MATERIALS PROVIDED ▸
=====

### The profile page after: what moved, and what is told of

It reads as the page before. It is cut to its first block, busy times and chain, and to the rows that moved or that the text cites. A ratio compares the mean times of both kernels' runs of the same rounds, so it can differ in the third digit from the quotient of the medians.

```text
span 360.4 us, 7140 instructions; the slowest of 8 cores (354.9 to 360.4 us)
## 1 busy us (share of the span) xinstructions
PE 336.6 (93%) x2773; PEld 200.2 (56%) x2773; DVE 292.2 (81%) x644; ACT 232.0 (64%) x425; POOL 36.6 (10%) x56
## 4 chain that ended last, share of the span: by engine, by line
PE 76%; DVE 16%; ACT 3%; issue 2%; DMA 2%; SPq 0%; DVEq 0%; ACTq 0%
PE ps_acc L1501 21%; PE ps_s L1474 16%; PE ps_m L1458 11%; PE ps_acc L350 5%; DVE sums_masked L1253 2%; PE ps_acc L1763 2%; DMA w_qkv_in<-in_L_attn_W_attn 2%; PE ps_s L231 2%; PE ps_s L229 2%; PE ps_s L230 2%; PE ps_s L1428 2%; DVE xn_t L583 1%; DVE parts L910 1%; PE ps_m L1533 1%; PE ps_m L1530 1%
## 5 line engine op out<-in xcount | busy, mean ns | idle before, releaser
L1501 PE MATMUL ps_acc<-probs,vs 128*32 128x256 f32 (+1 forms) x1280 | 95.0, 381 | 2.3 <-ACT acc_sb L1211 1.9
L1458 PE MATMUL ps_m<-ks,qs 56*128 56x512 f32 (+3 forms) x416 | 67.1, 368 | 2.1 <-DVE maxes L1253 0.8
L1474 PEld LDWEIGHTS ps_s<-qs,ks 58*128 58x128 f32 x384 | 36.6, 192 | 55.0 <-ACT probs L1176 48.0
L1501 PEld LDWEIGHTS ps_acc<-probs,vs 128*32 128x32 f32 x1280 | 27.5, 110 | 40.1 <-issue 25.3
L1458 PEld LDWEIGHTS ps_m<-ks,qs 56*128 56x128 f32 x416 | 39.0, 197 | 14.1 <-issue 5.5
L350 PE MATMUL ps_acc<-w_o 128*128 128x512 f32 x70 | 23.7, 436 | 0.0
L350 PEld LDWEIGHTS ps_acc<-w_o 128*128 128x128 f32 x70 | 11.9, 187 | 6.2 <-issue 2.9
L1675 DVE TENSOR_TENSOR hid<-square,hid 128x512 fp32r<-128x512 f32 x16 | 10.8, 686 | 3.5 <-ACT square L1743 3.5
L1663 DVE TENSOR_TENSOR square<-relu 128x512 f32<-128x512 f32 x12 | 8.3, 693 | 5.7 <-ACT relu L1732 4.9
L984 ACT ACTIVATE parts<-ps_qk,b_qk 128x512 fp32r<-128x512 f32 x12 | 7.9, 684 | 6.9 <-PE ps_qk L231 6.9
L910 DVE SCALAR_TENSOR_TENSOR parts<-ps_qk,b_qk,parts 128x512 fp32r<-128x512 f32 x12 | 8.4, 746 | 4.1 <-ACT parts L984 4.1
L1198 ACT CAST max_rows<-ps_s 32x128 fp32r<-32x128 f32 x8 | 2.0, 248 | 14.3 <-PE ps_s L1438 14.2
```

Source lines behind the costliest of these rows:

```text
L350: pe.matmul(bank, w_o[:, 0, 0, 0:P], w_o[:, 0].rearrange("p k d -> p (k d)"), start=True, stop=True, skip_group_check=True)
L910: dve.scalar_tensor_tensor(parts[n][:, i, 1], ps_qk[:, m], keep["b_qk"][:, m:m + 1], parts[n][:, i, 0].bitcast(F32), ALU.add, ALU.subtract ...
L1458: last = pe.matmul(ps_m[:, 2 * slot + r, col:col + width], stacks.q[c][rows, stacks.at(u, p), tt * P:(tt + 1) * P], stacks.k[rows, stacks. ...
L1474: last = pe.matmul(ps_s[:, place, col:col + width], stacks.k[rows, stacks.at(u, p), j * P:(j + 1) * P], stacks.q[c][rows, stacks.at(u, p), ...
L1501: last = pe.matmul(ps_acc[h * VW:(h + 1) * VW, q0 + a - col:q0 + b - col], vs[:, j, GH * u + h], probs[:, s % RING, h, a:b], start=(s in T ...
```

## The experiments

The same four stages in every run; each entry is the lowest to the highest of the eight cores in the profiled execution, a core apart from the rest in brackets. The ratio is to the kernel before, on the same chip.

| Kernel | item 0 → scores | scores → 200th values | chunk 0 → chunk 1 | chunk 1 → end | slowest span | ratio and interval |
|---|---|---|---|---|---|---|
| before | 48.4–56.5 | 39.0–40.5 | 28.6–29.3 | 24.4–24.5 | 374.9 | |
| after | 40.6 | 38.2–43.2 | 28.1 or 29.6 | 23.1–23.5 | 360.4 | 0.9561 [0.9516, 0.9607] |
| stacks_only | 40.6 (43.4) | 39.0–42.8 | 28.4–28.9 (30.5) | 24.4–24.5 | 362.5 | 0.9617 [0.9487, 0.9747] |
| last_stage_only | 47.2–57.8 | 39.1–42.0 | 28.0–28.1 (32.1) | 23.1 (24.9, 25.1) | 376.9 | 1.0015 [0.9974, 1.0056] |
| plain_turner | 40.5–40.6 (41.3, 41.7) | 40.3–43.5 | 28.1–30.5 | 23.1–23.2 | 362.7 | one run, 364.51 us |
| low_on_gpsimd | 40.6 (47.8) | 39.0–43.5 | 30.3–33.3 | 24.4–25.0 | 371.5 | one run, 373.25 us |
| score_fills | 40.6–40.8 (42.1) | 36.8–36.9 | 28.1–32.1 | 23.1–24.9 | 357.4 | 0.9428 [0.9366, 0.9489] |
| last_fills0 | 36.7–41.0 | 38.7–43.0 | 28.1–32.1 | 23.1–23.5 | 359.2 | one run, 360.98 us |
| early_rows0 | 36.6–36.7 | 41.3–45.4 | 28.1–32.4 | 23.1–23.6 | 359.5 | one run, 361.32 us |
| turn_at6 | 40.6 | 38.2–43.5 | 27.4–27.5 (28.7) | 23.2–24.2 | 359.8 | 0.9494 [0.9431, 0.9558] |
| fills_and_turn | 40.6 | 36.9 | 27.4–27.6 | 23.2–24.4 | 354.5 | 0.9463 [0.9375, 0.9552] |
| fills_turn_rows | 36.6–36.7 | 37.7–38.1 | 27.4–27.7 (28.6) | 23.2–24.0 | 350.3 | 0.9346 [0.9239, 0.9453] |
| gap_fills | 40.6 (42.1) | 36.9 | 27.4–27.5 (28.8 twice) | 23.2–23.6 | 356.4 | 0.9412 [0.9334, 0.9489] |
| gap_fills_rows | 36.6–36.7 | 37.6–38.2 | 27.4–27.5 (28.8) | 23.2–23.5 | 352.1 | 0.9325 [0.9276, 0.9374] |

=====

PROBLEM ▸
Where does the string "square" appear in the records? Copy every line that holds it.

WRITTEN RESPONSE ▸
L1675 DVE TENSOR_TENSOR hid<-square,hid 128x512 fp32r<-128x512 f32 x16 | 10.8, 686 | 3.5 <-ACT square L1743 3.5
L1663 DVE TENSOR_TENSOR square<-relu 128x512 f32<-128x512 f32 x12 | 8.3, 693 | 5.7 <-ACT relu L1732 4.9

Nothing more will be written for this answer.